Trump put more than 150 kilometers of land between him and whoever was his collaborator. Prescott was accompanied by his traveling troop of stalwarts. Among them, Mike Lindell, owner of a pillow factory, who continues to argue that electoral fraud derailed Trump’s second presidency. Another of the night’s speakers was Blake Masters, the candidate that Trump supports for the Senate. Masters, a 35-year-old financier pushed by far-right tech tycoon Peter Thiel. He has donated more than 13 million dollars of his fortune, to take his disciple to Congress, to the place that astronaut Mark Kelly, of the Democratic Party, now occupies.

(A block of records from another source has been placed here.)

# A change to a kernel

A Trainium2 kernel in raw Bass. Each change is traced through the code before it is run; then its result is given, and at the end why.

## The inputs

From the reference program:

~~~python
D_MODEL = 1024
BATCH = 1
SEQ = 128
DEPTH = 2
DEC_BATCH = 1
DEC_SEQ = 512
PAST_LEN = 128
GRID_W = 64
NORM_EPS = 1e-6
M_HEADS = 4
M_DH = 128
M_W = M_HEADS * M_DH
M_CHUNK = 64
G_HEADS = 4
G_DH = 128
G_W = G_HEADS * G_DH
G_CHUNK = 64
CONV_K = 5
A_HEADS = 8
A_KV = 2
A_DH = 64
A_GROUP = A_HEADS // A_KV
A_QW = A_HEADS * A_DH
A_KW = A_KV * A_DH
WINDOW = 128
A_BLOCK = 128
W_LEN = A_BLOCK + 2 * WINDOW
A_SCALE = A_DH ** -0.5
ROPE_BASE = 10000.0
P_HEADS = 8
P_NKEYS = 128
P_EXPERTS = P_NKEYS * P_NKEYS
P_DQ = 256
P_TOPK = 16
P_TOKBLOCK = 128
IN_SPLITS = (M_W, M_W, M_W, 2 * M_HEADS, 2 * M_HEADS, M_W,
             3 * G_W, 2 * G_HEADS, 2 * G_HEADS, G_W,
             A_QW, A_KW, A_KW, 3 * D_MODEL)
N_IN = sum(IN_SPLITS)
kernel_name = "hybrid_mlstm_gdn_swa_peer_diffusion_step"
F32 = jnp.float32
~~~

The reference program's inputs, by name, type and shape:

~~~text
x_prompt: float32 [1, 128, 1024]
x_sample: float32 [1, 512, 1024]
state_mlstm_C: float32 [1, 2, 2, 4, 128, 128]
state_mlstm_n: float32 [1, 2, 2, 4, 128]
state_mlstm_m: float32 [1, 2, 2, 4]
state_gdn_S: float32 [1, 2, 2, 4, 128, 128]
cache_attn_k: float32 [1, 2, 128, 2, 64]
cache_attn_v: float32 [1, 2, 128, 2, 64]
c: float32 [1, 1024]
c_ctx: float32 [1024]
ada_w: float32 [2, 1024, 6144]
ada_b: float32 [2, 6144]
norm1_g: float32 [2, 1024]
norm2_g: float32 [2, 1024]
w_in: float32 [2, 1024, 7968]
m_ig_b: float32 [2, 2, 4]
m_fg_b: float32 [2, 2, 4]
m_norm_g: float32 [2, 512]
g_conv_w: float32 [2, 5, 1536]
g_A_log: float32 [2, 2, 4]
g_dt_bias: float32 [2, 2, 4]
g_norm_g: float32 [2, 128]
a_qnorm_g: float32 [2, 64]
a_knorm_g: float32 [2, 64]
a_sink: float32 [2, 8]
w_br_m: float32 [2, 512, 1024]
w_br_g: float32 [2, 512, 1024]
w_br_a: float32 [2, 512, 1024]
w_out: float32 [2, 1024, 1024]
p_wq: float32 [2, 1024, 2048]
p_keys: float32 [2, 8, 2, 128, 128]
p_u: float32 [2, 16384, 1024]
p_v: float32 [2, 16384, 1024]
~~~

The inclusion of Masters in the Trump camp makes it difficult to explain the group’s consistency, even for some of his supporters. Trumpism has charged against the big technology companies, whom they consider their enemies. This has made Masters and Thiel, father of Pay Pal and one of the great figures of Silicon Valley, receive friendly fire. A speaker on stage should have asked Trump supporters “not to attack the people who are in the trenches.” “If they attack them, they are attacking Donald Trump,” he clarified. The Senate candidate, leader in the polls heading into the primaries, proposed on stage to “go on the offensive” and close the border with Mexico and promote a law in Washington so that the Chinese cannot buy land in the US countryside. On the way out, he launched three messages to agitate the most radical of the movement: impeach Biden, for the Secretary of Homeland Security Alejandro Mayorkas for the control of the border and put Anthony Fauci on trial for managing the pandemic.